Task statement: The required result is a copy of each line below in which "last" appears.
"""
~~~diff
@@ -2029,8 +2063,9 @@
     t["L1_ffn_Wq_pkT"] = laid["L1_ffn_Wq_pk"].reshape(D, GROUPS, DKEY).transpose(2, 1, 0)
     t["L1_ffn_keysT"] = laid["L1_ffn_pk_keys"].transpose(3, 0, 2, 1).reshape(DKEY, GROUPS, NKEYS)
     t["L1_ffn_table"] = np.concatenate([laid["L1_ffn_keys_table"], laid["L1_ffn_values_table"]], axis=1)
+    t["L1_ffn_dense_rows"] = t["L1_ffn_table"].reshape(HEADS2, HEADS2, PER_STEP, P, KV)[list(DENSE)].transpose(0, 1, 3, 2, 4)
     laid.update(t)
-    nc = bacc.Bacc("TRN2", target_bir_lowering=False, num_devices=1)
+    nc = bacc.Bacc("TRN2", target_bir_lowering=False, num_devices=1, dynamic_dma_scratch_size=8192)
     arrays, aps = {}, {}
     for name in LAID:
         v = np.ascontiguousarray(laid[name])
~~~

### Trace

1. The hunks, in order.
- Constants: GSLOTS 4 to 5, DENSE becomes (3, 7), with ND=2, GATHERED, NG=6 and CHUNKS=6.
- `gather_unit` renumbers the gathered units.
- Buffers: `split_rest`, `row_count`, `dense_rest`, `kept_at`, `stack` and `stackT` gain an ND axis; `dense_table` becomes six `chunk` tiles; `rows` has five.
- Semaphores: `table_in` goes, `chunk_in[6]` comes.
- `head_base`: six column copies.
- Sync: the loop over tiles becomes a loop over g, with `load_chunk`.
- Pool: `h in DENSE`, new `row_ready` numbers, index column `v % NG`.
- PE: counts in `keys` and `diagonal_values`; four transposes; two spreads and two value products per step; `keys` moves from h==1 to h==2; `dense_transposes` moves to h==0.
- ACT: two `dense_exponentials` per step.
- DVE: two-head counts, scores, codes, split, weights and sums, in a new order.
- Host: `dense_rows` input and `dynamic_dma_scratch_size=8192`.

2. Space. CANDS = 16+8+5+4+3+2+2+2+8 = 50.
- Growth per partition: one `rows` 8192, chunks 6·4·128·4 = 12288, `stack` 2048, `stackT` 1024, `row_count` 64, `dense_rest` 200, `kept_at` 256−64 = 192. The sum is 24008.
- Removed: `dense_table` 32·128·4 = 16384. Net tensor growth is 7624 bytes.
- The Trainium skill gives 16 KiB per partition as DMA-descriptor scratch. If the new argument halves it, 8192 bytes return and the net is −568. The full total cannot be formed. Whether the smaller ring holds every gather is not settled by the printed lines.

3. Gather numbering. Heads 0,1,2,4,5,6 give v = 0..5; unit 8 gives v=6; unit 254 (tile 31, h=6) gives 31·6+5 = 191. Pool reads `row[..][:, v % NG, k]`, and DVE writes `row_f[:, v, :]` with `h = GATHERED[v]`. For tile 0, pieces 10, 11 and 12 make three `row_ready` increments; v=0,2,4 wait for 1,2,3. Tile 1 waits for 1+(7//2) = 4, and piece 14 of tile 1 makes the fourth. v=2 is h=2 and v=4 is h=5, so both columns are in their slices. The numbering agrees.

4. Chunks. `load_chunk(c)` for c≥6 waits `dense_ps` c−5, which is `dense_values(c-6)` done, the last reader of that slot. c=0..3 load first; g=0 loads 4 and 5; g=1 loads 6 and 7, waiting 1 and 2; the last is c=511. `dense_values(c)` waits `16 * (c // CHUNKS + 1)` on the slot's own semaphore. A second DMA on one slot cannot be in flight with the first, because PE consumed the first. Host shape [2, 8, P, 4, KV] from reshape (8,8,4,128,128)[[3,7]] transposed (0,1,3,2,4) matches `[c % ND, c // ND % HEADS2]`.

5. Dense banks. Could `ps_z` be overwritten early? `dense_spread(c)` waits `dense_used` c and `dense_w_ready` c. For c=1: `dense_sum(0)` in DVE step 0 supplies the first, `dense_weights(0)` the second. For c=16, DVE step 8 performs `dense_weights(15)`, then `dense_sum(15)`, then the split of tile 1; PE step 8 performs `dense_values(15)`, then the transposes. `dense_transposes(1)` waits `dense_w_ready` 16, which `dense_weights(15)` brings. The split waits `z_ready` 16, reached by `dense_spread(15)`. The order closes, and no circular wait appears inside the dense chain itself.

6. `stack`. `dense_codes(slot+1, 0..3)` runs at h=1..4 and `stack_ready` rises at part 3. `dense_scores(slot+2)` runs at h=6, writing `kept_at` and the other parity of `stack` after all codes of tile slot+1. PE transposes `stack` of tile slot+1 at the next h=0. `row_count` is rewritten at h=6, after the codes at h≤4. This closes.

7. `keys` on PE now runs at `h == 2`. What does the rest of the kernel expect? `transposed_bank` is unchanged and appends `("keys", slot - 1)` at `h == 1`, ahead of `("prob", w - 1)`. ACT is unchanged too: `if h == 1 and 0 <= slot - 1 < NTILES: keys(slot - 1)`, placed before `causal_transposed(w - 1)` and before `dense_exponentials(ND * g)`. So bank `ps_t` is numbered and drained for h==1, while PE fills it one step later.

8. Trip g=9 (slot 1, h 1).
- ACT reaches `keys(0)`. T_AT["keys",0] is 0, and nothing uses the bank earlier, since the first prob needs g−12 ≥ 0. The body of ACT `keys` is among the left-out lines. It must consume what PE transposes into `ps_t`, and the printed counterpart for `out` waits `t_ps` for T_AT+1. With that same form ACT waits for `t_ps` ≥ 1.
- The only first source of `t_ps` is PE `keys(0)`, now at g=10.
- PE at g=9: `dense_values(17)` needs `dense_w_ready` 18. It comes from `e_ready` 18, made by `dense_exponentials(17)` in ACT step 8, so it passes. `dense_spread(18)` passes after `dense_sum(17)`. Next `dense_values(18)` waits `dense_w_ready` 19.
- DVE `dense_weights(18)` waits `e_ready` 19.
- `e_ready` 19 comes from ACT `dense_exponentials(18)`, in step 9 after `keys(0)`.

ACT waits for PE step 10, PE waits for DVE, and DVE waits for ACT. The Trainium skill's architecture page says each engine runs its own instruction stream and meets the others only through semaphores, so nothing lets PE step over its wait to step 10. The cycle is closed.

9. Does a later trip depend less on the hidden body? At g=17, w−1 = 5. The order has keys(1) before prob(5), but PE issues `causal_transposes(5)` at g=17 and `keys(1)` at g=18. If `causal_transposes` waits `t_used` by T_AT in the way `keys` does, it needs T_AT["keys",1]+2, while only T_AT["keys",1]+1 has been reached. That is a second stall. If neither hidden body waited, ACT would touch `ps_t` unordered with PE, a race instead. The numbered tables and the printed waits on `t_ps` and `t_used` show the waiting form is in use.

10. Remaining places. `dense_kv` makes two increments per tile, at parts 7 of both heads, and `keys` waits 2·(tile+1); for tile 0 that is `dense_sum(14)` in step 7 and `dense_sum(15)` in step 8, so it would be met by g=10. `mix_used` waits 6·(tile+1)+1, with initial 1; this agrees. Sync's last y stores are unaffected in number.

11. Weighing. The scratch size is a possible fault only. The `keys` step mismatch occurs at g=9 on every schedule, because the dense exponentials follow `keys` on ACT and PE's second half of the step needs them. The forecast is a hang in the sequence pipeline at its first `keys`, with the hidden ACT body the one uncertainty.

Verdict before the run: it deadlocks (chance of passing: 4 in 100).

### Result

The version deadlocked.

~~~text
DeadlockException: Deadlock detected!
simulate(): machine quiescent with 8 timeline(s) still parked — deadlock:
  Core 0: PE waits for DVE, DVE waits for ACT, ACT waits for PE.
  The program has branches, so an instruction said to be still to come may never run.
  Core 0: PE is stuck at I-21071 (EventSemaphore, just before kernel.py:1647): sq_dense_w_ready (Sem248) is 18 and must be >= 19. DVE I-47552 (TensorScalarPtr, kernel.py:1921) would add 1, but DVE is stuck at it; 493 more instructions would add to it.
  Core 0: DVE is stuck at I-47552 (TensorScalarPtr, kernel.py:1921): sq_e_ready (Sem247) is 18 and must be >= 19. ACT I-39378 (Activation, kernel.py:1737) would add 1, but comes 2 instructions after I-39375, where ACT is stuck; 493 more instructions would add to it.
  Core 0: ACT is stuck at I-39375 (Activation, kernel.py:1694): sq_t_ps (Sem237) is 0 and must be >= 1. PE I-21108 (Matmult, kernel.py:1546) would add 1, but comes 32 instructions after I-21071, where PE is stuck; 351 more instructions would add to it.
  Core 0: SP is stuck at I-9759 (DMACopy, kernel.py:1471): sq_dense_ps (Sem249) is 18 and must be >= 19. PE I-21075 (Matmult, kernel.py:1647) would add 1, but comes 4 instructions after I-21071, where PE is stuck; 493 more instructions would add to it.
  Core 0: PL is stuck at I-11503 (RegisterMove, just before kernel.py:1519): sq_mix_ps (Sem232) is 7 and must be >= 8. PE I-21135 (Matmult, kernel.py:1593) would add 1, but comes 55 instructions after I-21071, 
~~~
"""
Task answer:
4. Chunks. `load_chunk(c)` for c≥6 waits `dense_ps` c−5, which is `dense_values(c-6)` done, the last reader of that slot. c=0..3 load first; g=0 loads 4 and 5; g=1 loads 6 and 7, waiting 1 and 2; the last is c=511. `dense_values(c)` waits `16 * (c // CHUNKS + 1)` on the slot's own semaphore. A second DMA on one slot cannot be in flight with the first, because PE consumed the first. Host shape [2, 8, P, 4, KV] from reshape (8,8,4,128,128)[[3,7]] transposed (0,1,3,2,4) matches `[c % ND, c // ND % HEADS2]`.
10. Remaining places. `dense_kv` makes two increments per tile, at parts 7 of both heads, and `keys` waits 2·(tile+1); for tile 0 that is `dense_sum(14)` in step 7 and `dense_sum(15)` in step 8, so it would be met by g=10. `mix_used` waits 6·(tile+1)+1, with initial 1; this agrees. Sync's last y stores are unaffected in number.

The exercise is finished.